Sabtu, 24 Januari 2026

Rapat Kerja FMKI Morowali: Bekerja untuk Rakyat

rapat kerja fmki morowali bekerja untuk rakyat
Rapat Kerja FMKI Morowali, Jumat (19/12/2025), di Aroby Coffe Ambunu, Kecamatan Bungku Barat. Foto: Ghaff

Morowali, Teraskabar.id – Forum Masyarakat Kawasan Investasi (FMKI) Kabupaten Morowali terus memperkuat konsolidasi internal organisasi. Melalui Rapat Kerja FMKI Morowali, forum ini menegaskan arah gerakan yang berpihak pada kepentingan rakyat. Kegiatan tersebut berlangsung pada Jumat (19/12/2025), bertempat di Aroby Coffee, Desa Ambunu, Kecamatan Bungku Barat.

Sejak awal pelaksanaan, rapat ini menghadirkan suasana diskusi yang terbuka dan partisipatif. Seluruh pengurus inti, para Ketua departemen, serta anggota aktif hadir dan terlibat secara langsung. Dengan demikian, rapat ini tidak hanya menjalankan agenda organisasi, tetapi juga membangun ruang tukar gagasan yang produktif.

Ketua Umum FMKI Morowali, Albar Djena, memimpin langsung jalannya rapat. Ia menyampaikan arahan strategis yang menegaskan watak kerakyatan FMKI. Menurutnya, organisasi harus bergerak aktif dan konsisten. Oleh karena itu, ia mendorong seluruh pengurus untuk bekerja nyata di tengah masyarakat.

Albar Djena menekankan bahwa FMKI harus menjaga independensi gerakan. Selain itu, ia mengingatkan pentingnya integritas dan keberpihakan sosial. Dengan sikap tersebut, FMKI dapat menjalankan peran sebagai mitra kritis yang konstruktif di kawasan investasi.

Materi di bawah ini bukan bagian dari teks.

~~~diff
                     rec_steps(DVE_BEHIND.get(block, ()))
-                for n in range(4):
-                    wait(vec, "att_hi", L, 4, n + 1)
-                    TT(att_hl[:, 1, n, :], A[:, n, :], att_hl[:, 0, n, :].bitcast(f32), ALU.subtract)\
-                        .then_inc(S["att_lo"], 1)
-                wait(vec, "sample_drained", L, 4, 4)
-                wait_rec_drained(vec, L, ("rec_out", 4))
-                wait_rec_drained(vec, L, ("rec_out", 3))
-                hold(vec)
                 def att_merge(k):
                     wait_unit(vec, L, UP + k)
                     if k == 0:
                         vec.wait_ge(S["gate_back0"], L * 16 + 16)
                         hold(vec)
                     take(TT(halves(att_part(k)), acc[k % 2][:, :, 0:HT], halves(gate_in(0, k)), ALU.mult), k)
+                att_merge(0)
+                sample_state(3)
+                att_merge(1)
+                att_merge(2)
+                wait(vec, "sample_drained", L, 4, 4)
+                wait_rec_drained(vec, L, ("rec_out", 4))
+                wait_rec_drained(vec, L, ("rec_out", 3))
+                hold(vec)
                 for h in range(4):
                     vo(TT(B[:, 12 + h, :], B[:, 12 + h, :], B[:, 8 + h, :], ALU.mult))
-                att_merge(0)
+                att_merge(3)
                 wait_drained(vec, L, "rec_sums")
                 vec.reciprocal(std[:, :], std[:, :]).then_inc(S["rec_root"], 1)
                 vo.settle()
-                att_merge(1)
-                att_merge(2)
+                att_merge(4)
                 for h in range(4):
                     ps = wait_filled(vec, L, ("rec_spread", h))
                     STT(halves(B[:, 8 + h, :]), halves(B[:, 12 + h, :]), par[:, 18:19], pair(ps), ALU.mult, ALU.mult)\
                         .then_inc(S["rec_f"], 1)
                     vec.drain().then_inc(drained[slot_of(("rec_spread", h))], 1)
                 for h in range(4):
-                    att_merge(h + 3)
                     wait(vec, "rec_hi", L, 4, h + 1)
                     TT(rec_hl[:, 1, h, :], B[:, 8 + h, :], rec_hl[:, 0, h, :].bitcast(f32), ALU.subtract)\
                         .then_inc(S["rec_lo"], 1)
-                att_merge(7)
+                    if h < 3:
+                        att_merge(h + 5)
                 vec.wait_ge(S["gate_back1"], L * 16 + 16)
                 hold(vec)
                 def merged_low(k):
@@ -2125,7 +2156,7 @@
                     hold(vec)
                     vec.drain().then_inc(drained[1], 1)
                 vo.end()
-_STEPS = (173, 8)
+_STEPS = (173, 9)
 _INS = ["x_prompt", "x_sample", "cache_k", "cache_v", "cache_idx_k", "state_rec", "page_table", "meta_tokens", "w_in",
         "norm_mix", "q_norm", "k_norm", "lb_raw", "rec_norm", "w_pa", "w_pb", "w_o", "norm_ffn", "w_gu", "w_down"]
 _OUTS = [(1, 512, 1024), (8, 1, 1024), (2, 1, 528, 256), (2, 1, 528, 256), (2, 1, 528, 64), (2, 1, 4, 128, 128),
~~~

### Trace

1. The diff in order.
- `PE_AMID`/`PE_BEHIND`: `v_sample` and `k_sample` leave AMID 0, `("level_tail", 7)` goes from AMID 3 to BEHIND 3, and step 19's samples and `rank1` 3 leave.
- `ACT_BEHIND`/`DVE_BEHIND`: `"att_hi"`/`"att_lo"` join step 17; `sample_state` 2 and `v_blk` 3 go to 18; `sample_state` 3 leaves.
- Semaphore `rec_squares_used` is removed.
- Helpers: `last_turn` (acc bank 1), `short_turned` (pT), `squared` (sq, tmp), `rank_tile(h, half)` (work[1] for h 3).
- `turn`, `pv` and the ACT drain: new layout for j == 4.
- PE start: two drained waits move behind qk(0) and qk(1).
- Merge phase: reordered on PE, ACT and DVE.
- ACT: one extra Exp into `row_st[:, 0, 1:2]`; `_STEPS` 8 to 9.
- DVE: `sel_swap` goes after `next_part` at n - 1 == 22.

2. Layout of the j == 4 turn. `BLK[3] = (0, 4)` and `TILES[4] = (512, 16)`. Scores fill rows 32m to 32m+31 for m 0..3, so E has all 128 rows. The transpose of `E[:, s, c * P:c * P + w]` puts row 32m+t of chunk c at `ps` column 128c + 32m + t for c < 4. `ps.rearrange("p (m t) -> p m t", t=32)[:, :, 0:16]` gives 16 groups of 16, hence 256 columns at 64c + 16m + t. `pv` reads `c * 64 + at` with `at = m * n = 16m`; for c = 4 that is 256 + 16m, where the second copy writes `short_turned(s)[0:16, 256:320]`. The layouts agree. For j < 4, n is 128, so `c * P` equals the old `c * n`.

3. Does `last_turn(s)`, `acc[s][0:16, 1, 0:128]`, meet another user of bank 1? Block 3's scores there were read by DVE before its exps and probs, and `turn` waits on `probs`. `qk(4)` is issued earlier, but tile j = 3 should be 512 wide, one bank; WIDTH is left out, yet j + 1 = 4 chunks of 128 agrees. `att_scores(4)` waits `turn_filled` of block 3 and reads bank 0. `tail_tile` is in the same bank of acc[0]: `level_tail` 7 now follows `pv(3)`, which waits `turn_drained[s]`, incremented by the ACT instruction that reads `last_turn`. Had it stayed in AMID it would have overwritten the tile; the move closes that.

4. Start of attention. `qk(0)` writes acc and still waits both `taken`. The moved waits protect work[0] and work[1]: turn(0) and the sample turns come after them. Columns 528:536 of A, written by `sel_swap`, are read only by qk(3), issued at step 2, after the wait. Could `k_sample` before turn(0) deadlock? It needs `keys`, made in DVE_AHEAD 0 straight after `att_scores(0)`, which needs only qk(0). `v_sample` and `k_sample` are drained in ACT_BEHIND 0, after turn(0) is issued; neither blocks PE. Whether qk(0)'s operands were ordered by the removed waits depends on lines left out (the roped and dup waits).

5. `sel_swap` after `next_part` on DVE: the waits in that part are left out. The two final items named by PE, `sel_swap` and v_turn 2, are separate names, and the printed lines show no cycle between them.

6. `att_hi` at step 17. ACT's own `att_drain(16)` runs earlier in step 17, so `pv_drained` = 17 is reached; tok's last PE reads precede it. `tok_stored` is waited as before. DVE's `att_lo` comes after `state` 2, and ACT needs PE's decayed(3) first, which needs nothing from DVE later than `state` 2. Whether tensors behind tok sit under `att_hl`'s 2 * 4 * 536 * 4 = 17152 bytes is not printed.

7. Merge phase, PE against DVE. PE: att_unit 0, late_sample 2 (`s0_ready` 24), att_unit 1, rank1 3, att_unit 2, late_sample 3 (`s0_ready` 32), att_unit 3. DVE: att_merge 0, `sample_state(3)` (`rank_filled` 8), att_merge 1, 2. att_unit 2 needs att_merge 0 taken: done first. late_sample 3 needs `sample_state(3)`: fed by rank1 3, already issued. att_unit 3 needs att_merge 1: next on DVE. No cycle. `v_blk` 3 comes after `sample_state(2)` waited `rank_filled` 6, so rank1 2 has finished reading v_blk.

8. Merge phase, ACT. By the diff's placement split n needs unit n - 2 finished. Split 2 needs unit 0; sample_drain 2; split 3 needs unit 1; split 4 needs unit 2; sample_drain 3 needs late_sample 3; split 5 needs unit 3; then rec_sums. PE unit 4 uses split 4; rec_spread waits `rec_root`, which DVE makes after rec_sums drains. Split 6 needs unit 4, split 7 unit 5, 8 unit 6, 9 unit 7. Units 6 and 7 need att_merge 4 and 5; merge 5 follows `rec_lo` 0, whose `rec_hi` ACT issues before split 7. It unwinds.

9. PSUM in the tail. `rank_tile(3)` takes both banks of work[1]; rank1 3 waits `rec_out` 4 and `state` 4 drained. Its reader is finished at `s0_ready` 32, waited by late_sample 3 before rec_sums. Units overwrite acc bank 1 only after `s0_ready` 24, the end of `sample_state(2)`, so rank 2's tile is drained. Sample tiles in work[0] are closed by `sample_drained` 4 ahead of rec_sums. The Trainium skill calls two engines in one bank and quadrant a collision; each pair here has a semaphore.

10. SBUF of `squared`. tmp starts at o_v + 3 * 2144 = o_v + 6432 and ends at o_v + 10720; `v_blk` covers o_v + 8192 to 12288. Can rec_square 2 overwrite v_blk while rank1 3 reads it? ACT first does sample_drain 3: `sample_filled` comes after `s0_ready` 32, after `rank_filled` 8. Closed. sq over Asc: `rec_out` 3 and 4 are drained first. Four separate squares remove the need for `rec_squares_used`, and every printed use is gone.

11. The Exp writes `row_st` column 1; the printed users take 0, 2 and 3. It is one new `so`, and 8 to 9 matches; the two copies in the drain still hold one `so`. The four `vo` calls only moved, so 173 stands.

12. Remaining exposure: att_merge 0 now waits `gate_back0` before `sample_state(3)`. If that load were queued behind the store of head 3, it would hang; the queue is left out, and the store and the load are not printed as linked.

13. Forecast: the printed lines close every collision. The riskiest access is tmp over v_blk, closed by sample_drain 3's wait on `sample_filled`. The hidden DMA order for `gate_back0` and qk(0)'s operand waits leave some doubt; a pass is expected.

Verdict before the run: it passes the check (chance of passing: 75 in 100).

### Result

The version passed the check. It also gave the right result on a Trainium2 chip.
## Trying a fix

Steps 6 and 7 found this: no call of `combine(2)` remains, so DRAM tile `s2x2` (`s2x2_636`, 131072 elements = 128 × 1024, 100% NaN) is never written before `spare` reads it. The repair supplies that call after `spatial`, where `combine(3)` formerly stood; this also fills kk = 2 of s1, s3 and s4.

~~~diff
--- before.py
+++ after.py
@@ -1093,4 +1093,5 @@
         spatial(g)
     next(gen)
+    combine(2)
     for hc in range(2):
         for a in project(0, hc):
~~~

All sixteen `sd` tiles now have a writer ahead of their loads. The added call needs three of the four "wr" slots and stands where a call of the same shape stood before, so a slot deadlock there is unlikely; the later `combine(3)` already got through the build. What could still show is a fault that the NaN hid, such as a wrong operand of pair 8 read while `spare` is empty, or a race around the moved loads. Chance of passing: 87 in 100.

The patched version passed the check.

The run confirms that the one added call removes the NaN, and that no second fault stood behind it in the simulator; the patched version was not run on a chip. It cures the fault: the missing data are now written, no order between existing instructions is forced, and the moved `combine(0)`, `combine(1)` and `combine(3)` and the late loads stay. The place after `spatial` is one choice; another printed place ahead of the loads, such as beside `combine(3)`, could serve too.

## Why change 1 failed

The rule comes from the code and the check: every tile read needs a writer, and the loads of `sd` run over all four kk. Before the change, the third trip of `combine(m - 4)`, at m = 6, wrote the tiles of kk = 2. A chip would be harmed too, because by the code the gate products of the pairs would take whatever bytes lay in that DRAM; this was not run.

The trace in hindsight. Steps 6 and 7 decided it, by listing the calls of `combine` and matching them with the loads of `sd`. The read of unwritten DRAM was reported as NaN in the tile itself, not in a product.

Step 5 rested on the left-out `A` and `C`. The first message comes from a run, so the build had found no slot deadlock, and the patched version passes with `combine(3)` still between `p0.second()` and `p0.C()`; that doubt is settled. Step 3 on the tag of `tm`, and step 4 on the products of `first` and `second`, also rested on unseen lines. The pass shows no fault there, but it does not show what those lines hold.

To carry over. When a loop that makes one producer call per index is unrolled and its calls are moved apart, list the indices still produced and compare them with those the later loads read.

Rapat Kerja FMKI Morowali: Konsolidasi Organisasi Pasca Deklarasi

Forum ini memanfaatkan momentum rapat kerja sebagai langkah konsolidasi pasca deklarasi. Seluruh pengurus menyatukan visi, misi, serta orientasi kerja organisasi. Karena itu, forum ini membahas secara rinci arah kebijakan internal dan pola kerja kolektif.

Setiap departemen menyampaikan pandangan strategis sesuai bidang tugas masing-masing. Selanjutnya, forum membahas metode pelaksanaan program secara bertahap dan terukur. Dengan pendekatan ini, FMKI memastikan setiap rencana kerja dapat dijalankan secara realistis.

Albar Djena mengarahkan seluruh pengurus untuk menghindari kerja seremonial. Ia mendorong budaya kerja yang disiplin dan bertanggung jawab. Selain itu, ia menegaskan bahwa FMKI harus hadir sebagai solusi sosial, bukan sekadar simbol organisasi.

  MK Tolak Permohonan Yasin-Syafiah, Vera-Taufik Burhan Jadi Bupati Donggala Terpilih

Melalui Rapat Kerja FMKI Morowali, forum ini memperkuat komitmen kolektif untuk membangun gerakan yang solid. Dengan kerja bersama, FMKI menargetkan dampak langsung bagi masyarakat lingkar kawasan investasi.

Penetapan Usulan Program Departemen Hukum dan Advokasi

Ramadhan Ponga, Ketua departemen Hukum, Advokasi, HAM, dan Perundang-Undangan memaparkan sejumlah usulan program strategis. Departemen ini memfokuskan kerja pada penguatan kesadaran hukum masyarakat. Oleh sebab itu, departemen ini mengusulkan penyelenggaraan seminar gerakan anti narkoba.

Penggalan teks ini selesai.